### [Exercise goal]
For this exercise, restate word for word only the lines from the first line of the data to the line containing "on core 2 |".

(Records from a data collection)
···
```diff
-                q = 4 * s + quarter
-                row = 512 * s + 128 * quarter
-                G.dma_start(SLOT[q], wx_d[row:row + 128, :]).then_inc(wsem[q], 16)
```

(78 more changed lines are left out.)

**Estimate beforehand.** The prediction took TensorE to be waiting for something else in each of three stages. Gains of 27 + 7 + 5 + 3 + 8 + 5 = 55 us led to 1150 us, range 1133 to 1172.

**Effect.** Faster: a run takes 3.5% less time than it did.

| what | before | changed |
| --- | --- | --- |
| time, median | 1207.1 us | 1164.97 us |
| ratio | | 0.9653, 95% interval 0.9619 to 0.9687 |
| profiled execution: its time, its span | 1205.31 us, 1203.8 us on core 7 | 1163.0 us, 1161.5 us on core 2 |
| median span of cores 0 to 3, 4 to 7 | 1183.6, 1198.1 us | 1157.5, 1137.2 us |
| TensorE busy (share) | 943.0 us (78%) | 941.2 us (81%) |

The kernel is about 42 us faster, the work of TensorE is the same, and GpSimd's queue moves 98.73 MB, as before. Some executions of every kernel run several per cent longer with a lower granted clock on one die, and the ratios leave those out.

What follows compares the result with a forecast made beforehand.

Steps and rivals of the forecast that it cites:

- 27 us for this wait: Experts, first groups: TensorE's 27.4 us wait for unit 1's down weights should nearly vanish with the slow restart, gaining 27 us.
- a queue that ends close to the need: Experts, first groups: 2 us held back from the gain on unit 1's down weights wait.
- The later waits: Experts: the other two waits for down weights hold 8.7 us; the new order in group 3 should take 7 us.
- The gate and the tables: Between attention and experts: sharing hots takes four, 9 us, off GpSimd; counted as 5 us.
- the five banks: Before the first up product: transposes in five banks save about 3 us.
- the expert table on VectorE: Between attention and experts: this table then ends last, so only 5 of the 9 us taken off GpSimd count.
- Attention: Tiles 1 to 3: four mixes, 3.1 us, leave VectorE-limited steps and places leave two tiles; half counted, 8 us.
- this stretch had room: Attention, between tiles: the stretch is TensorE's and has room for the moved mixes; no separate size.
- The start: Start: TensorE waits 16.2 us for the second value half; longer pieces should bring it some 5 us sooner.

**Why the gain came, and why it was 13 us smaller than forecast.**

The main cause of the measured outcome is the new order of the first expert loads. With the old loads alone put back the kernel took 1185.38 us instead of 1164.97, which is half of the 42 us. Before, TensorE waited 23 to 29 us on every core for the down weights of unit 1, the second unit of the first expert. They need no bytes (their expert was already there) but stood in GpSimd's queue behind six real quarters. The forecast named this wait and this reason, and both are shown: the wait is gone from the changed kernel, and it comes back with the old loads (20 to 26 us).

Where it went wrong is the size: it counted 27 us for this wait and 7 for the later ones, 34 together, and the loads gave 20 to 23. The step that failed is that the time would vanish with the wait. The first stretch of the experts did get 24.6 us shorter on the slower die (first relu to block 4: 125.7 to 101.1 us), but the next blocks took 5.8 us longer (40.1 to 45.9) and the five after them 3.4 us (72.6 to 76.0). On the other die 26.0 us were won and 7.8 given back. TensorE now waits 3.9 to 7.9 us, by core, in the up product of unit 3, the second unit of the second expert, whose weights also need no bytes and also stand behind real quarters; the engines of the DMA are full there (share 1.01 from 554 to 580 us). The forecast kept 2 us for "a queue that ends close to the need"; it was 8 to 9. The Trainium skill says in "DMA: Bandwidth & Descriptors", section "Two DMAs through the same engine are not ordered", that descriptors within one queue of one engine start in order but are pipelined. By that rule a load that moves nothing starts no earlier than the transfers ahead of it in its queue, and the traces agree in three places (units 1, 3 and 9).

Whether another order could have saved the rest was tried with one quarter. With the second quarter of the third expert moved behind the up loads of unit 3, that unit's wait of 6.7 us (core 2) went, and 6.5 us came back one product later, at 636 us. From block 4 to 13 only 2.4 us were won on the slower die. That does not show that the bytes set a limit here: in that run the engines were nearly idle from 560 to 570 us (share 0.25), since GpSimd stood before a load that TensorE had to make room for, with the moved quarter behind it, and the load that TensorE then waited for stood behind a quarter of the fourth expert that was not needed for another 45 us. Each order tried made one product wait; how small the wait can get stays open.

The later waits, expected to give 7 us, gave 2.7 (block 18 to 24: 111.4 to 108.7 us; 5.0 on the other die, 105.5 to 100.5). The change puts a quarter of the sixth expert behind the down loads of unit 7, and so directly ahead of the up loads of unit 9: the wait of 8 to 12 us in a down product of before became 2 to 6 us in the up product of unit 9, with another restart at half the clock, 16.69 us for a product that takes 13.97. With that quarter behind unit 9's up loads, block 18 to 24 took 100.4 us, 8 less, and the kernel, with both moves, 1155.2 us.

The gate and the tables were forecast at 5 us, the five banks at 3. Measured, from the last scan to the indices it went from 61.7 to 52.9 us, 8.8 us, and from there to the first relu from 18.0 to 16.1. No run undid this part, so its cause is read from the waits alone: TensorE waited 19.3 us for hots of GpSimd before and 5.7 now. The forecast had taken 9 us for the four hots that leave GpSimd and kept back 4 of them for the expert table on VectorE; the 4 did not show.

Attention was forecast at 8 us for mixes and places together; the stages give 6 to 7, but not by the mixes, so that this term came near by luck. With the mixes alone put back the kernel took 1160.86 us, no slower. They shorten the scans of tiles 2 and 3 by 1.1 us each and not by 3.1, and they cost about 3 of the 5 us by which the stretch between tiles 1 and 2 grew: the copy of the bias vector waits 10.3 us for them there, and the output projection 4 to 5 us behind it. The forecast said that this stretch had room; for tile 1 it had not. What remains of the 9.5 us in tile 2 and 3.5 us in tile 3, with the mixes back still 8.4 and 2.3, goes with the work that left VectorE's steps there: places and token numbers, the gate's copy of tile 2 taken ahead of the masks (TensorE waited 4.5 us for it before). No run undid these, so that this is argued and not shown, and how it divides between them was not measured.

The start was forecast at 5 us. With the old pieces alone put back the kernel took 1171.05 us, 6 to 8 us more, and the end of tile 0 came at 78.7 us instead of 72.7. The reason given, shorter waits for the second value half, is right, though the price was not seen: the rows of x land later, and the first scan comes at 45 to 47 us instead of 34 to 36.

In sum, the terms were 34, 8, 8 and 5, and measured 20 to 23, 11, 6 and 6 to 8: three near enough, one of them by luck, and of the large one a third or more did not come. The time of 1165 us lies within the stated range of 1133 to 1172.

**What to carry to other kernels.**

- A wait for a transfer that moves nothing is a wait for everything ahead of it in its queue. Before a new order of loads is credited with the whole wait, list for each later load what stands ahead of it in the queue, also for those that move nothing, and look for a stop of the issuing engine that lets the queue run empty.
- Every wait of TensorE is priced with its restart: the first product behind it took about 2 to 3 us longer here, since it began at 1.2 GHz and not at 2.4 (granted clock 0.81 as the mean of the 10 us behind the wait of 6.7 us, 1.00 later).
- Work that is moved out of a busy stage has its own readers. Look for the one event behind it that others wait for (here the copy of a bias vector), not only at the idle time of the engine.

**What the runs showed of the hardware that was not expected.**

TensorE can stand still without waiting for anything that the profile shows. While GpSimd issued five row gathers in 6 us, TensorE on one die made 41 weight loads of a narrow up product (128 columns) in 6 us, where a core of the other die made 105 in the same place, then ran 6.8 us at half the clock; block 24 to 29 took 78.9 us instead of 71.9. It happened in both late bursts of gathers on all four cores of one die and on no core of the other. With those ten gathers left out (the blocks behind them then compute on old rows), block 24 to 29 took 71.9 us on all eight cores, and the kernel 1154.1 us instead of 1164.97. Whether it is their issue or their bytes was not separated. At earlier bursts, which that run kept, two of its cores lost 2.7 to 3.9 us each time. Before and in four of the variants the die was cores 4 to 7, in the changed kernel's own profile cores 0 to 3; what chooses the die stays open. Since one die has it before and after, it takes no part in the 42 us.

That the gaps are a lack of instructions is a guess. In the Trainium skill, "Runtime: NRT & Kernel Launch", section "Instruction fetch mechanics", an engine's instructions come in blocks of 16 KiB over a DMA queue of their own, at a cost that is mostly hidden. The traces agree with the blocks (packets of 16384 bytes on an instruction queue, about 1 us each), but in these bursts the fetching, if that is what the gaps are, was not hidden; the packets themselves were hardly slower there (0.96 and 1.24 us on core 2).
···
### [Exercise solution]
```diff
-                q = 4 * s + quarter
-                row = 512 * s + 128 * quarter
-                G.dma_start(SLOT[q], wx_d[row:row + 128, :]).then_inc(wsem[q], 16)
```

(78 more changed lines are left out.)

**Estimate beforehand.** The prediction took TensorE to be waiting for something else in each of three stages. Gains of 27 + 7 + 5 + 3 + 8 + 5 = 55 us led to 1150 us, range 1133 to 1172.

**Effect.** Faster: a run takes 3.5% less time than it did.

| what | before | changed |
| --- | --- | --- |
| time, median | 1207.1 us | 1164.97 us |
| ratio | | 0.9653, 95% interval 0.9619 to 0.9687 |
| profiled execution: its time, its span | 1205.31 us, 1203.8 us on core 7 | 1163.0 us, 1161.5 us on core 2 |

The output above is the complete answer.